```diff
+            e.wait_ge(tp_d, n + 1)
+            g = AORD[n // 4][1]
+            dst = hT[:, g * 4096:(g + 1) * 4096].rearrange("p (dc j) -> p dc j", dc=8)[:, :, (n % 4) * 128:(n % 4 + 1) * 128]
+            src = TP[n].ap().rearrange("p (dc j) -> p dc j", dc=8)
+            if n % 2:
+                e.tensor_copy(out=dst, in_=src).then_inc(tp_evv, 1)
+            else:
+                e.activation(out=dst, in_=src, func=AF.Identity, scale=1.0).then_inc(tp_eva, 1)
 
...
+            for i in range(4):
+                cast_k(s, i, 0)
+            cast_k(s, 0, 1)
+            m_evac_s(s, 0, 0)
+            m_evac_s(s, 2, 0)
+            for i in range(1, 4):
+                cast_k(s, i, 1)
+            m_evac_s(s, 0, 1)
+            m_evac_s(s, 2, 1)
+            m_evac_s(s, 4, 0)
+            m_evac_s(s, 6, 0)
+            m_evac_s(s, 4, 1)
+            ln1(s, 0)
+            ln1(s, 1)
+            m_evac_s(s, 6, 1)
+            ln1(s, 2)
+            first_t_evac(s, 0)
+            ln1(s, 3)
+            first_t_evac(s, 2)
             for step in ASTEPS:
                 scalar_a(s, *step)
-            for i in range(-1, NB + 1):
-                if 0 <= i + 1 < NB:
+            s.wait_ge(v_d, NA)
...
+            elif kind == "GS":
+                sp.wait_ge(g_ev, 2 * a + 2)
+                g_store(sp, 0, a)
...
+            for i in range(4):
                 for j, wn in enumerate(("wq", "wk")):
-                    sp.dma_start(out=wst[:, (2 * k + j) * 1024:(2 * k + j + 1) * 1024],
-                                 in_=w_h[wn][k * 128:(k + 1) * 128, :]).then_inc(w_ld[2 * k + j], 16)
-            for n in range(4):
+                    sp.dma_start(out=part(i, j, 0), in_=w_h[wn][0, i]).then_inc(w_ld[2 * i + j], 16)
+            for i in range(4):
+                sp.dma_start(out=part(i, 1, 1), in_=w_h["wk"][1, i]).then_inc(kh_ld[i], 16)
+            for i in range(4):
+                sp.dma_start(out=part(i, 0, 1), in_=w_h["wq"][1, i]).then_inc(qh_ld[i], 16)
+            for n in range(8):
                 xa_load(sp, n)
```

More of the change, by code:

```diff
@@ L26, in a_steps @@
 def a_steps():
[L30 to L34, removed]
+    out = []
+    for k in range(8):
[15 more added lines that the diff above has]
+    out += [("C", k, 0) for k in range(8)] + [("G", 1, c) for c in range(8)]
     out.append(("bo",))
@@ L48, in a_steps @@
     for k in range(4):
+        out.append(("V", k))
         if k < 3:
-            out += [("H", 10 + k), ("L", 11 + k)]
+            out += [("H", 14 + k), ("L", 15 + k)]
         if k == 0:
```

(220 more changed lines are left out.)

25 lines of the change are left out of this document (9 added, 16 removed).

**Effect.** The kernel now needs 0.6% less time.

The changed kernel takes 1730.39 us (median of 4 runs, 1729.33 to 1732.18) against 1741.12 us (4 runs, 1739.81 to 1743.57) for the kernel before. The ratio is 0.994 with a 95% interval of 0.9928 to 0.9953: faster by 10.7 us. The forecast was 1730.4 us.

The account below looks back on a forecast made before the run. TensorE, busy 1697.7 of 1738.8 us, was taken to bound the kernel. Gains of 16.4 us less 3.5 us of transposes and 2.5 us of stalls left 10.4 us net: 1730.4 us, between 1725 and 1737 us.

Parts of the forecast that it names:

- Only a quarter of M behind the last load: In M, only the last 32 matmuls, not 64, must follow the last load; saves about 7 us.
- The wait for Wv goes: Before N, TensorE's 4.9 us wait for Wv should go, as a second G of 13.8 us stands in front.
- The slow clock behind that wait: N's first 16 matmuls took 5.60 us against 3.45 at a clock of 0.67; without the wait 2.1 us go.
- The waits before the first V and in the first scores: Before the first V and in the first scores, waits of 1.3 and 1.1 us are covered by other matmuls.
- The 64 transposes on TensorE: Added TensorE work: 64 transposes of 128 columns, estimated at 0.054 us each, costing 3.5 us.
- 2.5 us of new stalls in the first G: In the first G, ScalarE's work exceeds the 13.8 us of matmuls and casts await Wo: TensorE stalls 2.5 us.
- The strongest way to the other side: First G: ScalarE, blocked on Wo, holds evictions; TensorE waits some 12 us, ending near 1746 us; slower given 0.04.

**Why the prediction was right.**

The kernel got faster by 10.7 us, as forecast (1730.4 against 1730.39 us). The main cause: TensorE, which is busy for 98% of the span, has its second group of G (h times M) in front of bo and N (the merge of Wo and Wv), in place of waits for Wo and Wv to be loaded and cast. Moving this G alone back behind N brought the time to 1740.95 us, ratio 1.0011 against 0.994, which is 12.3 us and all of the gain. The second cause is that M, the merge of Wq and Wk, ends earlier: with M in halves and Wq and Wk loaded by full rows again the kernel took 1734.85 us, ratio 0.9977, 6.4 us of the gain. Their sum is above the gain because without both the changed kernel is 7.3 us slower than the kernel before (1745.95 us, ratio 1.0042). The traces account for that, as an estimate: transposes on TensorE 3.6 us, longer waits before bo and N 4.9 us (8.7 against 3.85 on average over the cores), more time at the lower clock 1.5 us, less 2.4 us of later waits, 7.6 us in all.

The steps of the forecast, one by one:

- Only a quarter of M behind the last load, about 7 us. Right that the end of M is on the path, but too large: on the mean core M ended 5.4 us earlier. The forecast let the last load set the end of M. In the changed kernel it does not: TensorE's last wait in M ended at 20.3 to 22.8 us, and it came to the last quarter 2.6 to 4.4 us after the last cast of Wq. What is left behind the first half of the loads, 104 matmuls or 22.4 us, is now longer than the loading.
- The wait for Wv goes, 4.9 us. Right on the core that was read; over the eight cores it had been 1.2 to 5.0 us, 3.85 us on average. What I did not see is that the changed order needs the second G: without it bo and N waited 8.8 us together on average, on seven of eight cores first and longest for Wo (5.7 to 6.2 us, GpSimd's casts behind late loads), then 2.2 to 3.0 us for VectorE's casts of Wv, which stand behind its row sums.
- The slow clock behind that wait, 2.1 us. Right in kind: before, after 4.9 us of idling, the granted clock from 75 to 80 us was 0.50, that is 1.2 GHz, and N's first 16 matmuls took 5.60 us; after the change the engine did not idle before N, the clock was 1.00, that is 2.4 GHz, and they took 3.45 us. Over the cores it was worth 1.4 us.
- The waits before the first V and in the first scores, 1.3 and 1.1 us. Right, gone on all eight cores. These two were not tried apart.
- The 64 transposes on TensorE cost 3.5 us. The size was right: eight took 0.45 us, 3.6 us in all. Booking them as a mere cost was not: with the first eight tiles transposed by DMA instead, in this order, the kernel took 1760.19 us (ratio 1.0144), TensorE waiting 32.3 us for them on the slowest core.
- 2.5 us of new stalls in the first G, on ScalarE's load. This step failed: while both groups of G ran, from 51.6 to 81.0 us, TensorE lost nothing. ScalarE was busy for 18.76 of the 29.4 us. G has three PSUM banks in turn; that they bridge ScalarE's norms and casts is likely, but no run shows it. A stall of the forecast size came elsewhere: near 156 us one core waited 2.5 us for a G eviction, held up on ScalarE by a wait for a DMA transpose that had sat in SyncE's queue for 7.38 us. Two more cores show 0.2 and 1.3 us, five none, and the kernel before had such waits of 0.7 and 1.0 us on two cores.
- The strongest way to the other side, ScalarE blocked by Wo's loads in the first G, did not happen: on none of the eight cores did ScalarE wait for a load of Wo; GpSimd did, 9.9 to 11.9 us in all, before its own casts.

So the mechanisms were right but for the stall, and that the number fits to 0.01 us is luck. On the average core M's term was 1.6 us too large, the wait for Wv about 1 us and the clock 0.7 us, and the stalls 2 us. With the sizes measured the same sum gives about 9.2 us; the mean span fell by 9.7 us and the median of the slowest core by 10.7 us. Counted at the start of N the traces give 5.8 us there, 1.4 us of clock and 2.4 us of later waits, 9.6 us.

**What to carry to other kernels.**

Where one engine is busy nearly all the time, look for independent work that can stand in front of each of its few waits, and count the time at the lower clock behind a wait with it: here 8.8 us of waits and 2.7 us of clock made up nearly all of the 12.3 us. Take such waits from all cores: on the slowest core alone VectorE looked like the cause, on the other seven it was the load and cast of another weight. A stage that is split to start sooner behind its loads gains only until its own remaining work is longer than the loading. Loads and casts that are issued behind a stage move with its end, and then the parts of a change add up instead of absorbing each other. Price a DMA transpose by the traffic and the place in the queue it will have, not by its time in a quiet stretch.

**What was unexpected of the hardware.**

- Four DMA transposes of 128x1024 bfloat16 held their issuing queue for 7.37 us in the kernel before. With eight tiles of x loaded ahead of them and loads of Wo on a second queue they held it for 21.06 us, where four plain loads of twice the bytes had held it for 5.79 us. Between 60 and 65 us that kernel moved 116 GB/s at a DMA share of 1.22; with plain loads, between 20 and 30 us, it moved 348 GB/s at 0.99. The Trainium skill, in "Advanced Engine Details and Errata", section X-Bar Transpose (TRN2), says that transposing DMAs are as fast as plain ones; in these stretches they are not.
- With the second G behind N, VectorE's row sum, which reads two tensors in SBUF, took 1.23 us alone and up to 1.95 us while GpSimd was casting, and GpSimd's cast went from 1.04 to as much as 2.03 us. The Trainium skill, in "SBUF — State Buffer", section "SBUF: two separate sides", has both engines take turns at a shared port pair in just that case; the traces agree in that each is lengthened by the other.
· · · ·
WHAT YOU SHOULD DO
Across the listing, how many lines contain the word "goes"? Give the number without further comment.

TASK OUTPUT
2